Alkisah, ada sepasang suami istri yang sedang beristirahat melepas penat, sambil menikmati teh hangat dan pisang goreng, di gubuk mereka yang ada di tengah sawah yang menghijau.
Di kejauhan mereka melihat mobil mewah mengkilat melintas pelan.
"Alangkah senang dan bahagianya mereka ya, Pak, mereka punya banyak uang, bisa pergi kemana saja dengan mobil tanpa kehujanan dan kepanasan seperti kita," ujar sang istri dengan suara lirih.
Raut wajah sedih tergambar jelas dari mukanya.
"Iya, Buk, coba kalau Kita bisa seperti mereka, tentu Kita akan selalu bahagia, ya Buk." Tanggap sang suami menimpali, sambil menyeka keringat yang meleleh karena hawa panas teh yang diseruput.

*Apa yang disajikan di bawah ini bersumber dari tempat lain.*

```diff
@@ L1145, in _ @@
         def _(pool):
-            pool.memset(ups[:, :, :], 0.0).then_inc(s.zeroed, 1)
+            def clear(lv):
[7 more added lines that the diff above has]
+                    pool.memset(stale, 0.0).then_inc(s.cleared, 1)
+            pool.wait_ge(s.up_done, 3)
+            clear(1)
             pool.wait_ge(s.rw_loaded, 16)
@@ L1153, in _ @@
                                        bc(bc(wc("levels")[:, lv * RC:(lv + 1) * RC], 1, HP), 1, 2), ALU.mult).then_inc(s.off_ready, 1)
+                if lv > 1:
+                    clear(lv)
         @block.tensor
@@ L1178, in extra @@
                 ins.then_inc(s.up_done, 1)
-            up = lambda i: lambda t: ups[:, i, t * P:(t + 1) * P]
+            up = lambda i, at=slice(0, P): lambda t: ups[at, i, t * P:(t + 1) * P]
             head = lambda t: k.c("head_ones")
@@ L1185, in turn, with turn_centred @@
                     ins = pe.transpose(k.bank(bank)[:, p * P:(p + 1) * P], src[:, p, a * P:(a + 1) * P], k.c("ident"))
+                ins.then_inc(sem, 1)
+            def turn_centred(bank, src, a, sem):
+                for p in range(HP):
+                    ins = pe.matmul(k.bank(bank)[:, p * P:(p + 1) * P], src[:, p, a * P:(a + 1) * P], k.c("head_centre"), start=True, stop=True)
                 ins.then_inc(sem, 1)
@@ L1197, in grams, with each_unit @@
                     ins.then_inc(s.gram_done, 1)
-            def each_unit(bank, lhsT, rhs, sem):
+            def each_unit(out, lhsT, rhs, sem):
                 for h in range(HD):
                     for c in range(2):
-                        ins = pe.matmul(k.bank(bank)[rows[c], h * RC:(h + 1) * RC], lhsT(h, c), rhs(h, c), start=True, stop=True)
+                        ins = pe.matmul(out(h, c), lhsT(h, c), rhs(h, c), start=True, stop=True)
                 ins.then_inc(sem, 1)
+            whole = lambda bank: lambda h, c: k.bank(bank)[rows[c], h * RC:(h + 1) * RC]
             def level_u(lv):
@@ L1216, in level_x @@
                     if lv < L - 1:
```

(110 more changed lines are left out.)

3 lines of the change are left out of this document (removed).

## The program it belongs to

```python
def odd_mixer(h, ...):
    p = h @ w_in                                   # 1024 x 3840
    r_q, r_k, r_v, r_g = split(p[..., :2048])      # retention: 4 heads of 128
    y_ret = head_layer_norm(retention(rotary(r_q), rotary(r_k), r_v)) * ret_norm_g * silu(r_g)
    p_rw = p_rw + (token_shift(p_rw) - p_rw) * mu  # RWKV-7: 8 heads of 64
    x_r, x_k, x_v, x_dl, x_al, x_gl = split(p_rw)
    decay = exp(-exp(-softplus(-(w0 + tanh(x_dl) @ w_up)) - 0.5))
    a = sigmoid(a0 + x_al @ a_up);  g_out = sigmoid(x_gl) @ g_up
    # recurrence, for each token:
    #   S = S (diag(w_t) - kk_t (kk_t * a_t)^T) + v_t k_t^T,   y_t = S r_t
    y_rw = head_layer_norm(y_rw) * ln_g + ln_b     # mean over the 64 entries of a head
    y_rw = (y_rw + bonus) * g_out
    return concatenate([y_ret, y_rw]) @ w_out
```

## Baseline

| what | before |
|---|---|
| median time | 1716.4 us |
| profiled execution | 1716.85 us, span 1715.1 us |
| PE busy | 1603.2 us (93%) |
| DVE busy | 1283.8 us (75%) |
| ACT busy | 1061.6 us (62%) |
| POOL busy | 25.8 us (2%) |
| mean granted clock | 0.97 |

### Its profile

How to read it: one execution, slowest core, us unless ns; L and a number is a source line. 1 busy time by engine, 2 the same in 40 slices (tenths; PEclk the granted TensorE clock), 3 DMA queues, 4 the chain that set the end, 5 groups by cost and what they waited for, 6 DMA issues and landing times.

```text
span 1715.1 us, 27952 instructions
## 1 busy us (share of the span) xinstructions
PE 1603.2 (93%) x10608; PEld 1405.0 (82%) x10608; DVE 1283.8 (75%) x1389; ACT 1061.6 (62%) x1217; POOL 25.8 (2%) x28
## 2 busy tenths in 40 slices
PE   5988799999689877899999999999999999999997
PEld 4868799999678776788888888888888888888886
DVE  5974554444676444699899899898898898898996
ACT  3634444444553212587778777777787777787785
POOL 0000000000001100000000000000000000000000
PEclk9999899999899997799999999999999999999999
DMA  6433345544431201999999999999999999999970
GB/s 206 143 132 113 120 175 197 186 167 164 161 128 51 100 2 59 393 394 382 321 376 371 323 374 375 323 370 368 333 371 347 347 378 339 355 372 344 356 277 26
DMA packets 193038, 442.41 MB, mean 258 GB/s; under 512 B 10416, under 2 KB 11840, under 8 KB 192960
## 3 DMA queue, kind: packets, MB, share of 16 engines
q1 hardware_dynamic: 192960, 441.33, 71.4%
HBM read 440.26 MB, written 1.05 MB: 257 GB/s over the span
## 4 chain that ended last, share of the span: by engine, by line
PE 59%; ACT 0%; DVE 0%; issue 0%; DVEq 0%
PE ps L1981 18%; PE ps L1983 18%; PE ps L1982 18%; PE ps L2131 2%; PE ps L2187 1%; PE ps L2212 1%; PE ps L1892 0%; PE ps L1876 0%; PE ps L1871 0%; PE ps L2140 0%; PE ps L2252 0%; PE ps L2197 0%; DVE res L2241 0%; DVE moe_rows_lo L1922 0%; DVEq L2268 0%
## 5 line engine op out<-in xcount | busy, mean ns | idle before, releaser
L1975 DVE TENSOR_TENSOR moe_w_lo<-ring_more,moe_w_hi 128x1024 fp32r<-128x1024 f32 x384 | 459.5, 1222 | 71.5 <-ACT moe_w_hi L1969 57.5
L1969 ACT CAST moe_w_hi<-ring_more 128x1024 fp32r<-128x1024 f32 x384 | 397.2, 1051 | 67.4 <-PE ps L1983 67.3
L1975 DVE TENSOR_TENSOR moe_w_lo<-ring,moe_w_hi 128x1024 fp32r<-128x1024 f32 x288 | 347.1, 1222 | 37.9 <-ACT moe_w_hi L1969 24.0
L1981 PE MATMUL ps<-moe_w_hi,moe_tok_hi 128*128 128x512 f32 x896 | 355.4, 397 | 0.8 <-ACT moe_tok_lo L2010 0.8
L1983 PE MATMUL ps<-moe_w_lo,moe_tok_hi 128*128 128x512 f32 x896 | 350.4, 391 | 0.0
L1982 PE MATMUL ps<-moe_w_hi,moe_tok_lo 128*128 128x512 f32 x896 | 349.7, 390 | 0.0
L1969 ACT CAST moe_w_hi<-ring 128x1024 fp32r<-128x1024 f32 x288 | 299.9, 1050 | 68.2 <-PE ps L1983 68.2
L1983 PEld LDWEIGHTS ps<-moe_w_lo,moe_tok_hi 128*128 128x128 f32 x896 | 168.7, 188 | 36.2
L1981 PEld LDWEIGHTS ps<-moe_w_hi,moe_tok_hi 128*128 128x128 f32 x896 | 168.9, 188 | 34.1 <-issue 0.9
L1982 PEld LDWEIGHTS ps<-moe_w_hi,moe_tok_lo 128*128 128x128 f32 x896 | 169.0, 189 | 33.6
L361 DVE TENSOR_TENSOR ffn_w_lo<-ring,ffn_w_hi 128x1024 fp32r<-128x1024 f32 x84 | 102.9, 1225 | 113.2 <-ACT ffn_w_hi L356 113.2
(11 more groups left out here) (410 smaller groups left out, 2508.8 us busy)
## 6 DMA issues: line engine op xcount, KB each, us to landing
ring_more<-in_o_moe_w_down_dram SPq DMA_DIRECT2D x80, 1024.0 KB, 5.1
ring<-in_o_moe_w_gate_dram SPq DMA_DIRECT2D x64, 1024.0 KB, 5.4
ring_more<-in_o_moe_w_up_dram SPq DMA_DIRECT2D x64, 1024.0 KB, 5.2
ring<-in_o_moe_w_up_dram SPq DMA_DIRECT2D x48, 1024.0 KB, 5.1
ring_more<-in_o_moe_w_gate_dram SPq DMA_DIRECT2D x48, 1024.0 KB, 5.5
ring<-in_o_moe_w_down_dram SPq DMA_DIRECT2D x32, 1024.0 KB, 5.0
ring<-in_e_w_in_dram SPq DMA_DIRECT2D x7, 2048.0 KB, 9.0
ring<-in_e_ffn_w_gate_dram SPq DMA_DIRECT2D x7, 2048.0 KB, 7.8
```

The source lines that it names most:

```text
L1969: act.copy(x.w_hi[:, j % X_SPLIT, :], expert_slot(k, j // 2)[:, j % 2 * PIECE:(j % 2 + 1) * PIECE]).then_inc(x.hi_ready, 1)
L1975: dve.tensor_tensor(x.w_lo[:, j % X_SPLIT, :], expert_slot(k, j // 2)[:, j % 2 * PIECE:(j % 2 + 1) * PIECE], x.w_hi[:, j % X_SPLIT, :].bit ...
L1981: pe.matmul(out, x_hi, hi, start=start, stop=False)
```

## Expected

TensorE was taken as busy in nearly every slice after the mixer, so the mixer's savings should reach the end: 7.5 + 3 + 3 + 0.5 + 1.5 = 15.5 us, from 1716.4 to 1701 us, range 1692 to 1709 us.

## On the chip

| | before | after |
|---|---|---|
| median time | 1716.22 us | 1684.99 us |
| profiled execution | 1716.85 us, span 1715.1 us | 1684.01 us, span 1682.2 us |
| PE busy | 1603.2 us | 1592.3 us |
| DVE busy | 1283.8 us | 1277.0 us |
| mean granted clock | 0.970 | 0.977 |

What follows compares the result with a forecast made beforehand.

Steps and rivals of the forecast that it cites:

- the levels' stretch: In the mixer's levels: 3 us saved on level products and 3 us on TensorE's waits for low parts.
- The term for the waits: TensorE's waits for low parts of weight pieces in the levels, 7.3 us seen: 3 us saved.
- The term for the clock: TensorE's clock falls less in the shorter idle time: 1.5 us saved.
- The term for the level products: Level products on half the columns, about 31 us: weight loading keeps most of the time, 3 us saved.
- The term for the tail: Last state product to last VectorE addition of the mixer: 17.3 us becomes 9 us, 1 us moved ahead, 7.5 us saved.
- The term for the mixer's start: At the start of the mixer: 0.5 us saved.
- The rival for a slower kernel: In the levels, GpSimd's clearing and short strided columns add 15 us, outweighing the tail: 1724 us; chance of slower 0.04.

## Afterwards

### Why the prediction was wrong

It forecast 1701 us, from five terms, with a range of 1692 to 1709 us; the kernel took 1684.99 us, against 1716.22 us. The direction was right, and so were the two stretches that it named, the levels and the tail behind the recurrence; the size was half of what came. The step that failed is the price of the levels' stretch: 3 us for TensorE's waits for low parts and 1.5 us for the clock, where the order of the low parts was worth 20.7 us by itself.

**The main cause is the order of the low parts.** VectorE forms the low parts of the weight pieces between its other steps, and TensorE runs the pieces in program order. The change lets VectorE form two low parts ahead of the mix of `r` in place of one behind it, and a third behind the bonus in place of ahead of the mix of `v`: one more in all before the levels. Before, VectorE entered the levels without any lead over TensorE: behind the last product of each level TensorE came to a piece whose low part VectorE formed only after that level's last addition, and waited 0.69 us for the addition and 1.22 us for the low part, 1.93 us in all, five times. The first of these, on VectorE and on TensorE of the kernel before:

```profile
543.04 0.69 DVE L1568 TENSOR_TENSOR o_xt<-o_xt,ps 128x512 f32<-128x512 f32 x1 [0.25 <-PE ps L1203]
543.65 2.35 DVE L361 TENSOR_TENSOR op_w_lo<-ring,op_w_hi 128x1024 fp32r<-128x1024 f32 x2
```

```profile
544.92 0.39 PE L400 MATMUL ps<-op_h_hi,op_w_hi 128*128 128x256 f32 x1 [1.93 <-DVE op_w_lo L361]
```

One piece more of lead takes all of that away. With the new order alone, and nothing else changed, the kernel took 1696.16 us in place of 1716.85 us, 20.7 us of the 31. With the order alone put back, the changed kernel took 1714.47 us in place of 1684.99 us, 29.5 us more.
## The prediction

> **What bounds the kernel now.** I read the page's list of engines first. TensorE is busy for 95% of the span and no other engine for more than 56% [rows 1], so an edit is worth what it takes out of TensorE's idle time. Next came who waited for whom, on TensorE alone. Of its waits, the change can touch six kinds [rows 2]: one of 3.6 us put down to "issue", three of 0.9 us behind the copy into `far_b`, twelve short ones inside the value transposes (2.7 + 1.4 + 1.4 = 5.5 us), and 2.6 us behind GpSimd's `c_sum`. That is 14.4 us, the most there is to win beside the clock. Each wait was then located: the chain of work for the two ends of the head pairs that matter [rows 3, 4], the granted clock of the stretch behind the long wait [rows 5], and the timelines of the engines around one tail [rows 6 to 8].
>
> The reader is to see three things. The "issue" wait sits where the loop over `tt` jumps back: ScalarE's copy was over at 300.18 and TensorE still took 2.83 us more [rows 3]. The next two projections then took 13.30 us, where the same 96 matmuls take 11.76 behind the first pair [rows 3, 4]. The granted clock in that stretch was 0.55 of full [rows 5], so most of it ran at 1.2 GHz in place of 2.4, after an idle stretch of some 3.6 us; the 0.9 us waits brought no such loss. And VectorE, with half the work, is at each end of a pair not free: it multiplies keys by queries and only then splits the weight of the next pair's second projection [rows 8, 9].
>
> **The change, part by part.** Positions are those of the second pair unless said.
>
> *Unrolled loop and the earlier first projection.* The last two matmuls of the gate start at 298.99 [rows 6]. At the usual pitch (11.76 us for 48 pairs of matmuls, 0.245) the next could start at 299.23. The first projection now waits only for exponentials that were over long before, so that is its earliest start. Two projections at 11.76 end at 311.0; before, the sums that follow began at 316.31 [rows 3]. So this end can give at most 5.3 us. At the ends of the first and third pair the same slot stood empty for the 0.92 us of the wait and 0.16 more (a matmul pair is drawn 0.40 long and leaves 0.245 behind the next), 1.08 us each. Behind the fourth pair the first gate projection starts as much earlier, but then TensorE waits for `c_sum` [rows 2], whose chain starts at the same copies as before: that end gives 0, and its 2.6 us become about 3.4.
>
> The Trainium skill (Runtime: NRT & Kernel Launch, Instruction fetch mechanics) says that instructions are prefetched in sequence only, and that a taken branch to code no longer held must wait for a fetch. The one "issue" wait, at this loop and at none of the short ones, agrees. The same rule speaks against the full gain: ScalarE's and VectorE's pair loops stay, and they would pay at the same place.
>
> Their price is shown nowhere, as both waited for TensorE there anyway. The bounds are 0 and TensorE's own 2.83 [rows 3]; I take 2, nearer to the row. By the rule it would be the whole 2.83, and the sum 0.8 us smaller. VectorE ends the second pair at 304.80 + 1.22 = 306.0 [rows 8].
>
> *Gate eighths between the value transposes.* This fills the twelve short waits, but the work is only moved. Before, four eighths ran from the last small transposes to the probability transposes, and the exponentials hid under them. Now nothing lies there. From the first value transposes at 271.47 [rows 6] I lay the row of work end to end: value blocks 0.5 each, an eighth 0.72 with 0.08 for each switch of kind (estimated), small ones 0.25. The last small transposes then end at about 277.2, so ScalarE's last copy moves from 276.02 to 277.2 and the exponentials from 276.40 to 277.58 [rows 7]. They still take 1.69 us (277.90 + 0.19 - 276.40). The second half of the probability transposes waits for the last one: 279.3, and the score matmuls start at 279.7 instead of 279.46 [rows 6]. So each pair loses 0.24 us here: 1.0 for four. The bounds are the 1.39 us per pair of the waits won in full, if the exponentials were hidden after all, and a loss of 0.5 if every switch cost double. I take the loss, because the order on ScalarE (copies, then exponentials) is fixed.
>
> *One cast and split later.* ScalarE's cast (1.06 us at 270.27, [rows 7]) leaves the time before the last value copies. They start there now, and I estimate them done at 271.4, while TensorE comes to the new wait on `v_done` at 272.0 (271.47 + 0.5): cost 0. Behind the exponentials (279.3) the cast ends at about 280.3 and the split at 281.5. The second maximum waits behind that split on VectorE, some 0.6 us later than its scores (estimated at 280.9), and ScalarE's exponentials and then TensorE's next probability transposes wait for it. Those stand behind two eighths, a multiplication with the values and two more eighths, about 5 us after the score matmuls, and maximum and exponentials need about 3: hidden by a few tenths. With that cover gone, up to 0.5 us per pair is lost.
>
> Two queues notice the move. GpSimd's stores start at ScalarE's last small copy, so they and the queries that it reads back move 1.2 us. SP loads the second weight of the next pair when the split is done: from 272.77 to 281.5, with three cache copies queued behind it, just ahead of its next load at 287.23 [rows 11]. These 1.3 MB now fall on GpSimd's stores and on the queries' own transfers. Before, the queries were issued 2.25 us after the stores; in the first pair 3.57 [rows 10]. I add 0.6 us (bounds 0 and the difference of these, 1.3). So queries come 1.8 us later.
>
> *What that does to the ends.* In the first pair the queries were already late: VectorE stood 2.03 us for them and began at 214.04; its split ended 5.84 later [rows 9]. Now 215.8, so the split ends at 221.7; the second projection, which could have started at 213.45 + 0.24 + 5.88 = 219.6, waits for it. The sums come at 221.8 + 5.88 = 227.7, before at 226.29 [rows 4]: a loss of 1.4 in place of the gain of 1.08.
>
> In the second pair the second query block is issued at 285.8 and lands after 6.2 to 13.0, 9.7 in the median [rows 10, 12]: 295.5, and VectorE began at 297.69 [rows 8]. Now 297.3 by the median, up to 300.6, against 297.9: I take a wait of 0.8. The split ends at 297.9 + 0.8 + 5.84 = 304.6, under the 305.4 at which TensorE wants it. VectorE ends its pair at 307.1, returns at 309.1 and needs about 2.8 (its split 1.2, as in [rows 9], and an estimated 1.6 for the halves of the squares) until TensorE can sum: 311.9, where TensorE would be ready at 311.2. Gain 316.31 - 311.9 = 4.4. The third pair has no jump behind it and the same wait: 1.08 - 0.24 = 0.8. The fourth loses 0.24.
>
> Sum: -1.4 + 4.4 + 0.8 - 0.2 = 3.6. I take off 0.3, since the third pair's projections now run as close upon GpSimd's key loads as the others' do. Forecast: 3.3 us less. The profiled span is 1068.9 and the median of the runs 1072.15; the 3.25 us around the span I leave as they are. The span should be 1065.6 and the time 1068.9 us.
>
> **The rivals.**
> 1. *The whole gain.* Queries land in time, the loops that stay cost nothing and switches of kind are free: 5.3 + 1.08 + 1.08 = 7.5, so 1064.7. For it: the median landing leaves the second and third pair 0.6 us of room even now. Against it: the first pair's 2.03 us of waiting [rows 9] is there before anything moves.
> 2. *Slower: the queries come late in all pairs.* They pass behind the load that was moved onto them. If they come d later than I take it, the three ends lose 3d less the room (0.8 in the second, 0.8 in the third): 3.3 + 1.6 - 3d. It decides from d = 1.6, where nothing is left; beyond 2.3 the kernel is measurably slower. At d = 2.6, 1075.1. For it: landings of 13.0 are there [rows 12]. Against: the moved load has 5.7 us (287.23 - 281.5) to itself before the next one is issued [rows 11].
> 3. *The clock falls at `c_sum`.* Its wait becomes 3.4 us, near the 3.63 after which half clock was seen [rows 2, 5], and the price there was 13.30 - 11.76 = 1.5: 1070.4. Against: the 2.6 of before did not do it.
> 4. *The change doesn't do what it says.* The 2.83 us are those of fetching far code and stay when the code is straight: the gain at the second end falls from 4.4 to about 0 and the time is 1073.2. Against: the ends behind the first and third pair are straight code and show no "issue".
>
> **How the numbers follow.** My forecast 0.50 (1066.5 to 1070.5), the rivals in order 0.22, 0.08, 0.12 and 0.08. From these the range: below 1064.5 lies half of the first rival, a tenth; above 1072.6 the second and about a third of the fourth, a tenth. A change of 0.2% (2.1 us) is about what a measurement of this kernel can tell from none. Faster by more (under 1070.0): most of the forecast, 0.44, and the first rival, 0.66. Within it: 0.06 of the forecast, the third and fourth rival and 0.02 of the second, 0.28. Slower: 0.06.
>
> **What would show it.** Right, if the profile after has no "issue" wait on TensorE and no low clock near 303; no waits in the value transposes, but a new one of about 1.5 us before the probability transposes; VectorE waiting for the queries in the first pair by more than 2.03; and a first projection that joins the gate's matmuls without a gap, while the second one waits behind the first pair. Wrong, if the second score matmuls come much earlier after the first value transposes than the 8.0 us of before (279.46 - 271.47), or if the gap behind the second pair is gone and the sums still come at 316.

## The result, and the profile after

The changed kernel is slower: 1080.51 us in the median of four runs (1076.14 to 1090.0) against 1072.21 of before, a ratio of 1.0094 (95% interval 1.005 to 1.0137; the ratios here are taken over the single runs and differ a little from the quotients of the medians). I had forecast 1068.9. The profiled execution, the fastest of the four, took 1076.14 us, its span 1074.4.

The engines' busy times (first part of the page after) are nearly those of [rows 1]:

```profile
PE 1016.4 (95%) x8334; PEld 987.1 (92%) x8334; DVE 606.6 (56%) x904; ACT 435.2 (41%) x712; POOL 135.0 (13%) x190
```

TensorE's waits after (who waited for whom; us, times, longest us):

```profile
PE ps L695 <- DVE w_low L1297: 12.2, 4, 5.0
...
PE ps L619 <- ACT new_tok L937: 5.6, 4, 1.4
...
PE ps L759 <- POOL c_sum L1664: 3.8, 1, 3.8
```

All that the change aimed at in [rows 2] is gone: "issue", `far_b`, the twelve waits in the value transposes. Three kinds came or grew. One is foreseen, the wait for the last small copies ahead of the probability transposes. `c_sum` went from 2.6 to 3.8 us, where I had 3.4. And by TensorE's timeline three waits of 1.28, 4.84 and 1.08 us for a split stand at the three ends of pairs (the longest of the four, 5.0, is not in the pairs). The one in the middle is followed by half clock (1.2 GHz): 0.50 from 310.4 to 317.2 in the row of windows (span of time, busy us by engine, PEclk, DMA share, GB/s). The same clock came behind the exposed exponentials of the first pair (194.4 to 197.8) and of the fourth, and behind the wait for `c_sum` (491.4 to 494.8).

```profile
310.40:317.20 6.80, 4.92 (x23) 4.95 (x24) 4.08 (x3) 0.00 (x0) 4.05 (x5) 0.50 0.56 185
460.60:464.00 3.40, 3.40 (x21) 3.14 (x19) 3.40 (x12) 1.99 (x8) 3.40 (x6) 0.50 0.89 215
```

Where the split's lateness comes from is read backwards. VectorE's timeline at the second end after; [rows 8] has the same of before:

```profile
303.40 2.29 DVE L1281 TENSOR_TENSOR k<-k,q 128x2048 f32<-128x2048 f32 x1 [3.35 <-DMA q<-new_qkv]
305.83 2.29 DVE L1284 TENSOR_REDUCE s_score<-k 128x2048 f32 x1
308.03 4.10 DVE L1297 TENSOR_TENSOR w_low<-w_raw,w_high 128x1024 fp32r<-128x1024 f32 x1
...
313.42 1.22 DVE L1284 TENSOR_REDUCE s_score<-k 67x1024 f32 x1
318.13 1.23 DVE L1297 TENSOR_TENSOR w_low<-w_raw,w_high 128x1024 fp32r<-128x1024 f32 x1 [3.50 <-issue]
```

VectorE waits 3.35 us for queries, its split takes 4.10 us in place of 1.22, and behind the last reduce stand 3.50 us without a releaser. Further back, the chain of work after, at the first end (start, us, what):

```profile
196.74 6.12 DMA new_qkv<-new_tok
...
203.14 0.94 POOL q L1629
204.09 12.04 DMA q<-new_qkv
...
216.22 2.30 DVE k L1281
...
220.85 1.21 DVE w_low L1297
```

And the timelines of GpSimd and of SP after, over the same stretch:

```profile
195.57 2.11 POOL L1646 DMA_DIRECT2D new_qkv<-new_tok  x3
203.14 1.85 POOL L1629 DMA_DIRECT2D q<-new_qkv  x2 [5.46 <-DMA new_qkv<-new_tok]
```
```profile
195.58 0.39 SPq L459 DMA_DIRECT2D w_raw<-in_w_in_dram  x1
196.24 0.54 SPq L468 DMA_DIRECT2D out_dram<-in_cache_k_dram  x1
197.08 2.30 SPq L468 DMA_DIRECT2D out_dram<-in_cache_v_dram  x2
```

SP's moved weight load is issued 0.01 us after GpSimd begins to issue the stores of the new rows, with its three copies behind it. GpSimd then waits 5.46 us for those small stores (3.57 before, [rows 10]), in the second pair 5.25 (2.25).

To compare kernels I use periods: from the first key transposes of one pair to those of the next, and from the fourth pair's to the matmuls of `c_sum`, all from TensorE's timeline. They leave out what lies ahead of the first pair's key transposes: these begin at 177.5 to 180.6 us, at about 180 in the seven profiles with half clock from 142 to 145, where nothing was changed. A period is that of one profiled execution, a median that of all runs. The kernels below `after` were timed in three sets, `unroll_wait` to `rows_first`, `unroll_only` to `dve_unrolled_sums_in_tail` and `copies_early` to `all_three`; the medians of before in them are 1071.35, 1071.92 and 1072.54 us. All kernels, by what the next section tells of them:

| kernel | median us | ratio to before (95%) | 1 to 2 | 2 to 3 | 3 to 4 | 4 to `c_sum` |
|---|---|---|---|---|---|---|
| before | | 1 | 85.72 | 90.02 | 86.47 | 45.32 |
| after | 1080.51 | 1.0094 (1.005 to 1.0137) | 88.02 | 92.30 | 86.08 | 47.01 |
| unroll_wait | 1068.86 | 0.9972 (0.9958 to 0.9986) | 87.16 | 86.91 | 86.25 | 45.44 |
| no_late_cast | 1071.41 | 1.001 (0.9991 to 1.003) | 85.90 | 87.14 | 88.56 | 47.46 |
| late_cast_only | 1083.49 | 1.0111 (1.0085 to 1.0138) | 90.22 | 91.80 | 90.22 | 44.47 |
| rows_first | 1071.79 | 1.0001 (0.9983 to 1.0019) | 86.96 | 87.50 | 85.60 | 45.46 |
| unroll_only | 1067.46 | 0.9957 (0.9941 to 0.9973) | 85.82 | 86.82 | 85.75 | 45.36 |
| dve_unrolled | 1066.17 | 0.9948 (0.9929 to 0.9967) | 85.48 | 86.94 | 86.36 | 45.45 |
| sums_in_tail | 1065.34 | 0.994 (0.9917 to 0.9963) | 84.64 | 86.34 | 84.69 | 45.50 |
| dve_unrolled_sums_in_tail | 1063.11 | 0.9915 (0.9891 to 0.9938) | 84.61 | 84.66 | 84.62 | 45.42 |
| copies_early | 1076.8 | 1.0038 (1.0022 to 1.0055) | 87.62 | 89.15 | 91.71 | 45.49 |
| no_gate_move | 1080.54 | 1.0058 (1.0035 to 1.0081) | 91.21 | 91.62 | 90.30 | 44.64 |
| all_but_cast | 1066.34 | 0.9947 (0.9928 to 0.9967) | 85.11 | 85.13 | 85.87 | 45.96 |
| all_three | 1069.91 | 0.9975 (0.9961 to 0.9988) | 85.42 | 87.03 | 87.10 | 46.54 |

Walhasil, teh hangat dan sejuknya semilir angin yang menerpa wajah mereka, tidak mampu menghapus rasa kecewa mereka terhadap hidup yang mereka jalani.
Pada saat bersamaan, ternyata pasangan suami istri yang berada di dalam mobil mewah yang sedang melintas pelan, juga berada pada situasi yang dirundung kecewa.
"Alangkah bahagianya mereka berdua ya, Pi, mereka bisa menikmati suasana hijau dan sejuk setiap hari, bebas dari polusi, tidak seperti kita yang sibuk dengan pekerjaan yang tidak ada habisnya," keluh istri.
"Iya, Mi, alangkah senangnya, jika bisa menikmati hidup seperti mereka, Papi yakin mereka juga tidak dikejar-kejar target penjualan dan cicilan beraneka ragam, seperti Kita, Mi," sahut suaminya menimpali.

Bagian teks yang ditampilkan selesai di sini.